Aleksandar Filimonović is a Serbian-American film and television actor, writer and producer best known for his roles in the films Dolemite Is My Name, White Lions and Montevideo, and in the television series Gaslit, S.W.A.T., The Americans, NCIS, My father's killers, Ravna gora, Village is burning..., and others.

== Personal life ==
Aleksandar has lived in Belgrade, Moscow, London, New York and Los Angeles, and is fluent in English, Russian and Serbian. Before attending Lee Strasberg Theatre and Film Institute he attained a BSc in Computer Science from Royal Holloway, University of London and has graduated from IV Belgrade Gymnasium before that. He is also a member of MENSA high-iq society.

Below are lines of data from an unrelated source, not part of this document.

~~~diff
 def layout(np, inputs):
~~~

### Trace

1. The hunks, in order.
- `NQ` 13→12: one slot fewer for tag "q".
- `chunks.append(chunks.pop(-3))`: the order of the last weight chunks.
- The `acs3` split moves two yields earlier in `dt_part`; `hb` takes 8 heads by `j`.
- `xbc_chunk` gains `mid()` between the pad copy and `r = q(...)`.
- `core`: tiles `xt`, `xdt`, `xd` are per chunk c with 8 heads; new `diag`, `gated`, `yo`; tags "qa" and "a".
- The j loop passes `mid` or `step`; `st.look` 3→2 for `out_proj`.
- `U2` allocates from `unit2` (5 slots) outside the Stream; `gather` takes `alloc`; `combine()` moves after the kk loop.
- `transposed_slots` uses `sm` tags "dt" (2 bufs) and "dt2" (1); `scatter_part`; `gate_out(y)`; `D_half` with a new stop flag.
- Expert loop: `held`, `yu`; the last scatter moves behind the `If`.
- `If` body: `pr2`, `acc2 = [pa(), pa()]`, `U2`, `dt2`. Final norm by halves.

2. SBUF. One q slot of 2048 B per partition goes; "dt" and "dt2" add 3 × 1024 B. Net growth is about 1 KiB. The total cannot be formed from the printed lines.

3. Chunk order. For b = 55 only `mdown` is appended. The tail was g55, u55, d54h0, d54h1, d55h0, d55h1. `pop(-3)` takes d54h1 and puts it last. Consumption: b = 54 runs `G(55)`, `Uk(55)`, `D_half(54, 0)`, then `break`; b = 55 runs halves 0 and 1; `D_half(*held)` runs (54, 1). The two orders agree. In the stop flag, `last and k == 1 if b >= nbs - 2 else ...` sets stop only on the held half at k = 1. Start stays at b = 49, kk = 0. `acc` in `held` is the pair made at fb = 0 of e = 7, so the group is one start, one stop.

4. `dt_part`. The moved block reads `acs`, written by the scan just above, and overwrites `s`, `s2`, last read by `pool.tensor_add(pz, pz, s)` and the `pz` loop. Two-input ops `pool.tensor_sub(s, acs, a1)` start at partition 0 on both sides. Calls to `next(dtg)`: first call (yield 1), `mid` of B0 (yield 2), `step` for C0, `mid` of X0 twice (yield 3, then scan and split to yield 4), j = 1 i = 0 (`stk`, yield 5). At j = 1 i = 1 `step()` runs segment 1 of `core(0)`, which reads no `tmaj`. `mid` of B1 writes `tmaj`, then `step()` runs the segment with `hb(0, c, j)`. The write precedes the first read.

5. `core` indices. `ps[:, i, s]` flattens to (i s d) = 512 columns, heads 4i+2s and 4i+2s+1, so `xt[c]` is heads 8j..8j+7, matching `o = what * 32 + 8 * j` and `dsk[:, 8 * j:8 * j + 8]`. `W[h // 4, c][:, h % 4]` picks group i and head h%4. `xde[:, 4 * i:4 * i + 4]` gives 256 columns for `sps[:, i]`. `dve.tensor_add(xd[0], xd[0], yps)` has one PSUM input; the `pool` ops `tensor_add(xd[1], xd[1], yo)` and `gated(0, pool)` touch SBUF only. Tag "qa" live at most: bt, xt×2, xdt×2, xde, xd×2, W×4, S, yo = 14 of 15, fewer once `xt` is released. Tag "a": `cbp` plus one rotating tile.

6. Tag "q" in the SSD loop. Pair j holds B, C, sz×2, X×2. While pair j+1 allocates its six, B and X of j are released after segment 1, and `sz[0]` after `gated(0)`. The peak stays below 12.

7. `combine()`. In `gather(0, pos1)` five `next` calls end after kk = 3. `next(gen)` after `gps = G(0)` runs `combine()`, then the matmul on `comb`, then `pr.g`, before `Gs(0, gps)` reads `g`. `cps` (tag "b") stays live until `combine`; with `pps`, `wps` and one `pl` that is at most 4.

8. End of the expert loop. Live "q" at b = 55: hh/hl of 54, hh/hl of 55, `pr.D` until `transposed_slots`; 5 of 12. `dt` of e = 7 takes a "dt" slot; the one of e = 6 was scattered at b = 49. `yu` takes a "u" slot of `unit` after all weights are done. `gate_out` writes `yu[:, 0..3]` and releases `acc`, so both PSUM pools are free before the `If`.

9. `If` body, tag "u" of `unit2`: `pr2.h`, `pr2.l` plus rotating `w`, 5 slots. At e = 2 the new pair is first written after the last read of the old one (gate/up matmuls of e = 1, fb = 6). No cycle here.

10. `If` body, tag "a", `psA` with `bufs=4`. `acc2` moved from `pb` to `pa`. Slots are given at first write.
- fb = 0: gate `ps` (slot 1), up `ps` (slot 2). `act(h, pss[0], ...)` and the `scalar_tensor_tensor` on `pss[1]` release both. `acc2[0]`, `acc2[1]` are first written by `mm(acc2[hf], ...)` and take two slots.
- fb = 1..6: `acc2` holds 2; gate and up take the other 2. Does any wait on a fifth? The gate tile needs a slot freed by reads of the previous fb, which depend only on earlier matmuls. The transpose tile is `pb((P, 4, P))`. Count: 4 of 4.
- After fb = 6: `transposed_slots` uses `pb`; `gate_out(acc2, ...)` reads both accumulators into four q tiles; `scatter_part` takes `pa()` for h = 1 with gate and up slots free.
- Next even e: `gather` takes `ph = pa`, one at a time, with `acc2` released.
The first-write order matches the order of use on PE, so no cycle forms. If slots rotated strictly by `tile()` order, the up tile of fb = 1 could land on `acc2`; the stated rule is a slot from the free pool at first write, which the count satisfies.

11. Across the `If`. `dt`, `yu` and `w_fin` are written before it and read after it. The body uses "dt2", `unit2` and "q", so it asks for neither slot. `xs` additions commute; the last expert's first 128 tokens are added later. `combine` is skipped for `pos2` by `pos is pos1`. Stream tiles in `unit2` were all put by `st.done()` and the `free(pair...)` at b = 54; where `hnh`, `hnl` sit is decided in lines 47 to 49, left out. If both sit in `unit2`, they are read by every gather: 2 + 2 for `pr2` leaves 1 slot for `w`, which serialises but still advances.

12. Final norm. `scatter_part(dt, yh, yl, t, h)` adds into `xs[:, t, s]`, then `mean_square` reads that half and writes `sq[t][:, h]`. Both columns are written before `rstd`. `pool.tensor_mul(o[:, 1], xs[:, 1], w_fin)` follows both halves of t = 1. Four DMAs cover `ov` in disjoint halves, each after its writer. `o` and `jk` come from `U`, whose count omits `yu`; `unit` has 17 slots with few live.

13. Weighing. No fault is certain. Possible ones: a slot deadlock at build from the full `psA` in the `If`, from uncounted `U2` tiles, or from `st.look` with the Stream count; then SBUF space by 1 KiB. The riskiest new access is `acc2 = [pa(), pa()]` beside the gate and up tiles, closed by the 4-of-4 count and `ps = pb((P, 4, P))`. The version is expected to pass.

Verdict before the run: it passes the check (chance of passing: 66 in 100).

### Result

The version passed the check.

Other than acting, Aleksandar has been involved in many different sports, including soccer (at FK Rad youth team and later University of London All-star team), he also had a STARS (Student Talented Athlete Recognition Scheme) scholarship at Royal Holloway; He practices Shotokan Karate, in which he trained with Masataka Mori and James Field, he holds a black-belt; aikido, in which he trained with Mirko Jovandić and Yoshimitsu Yamada; XMA (eXtreme Martial Arts), with Mike Chat; and quite a few other sports, including snowboarding, waterskiing, ice-skating, horseback riding, sky-diving, volleyball, tennis, speedboat, jetski, motorcycle and car racing.

He also plays guitar, piano and sings - he is a bass-baritone. Aleksandar also studied Latin and ballroom dancing with Paul Pellicoro.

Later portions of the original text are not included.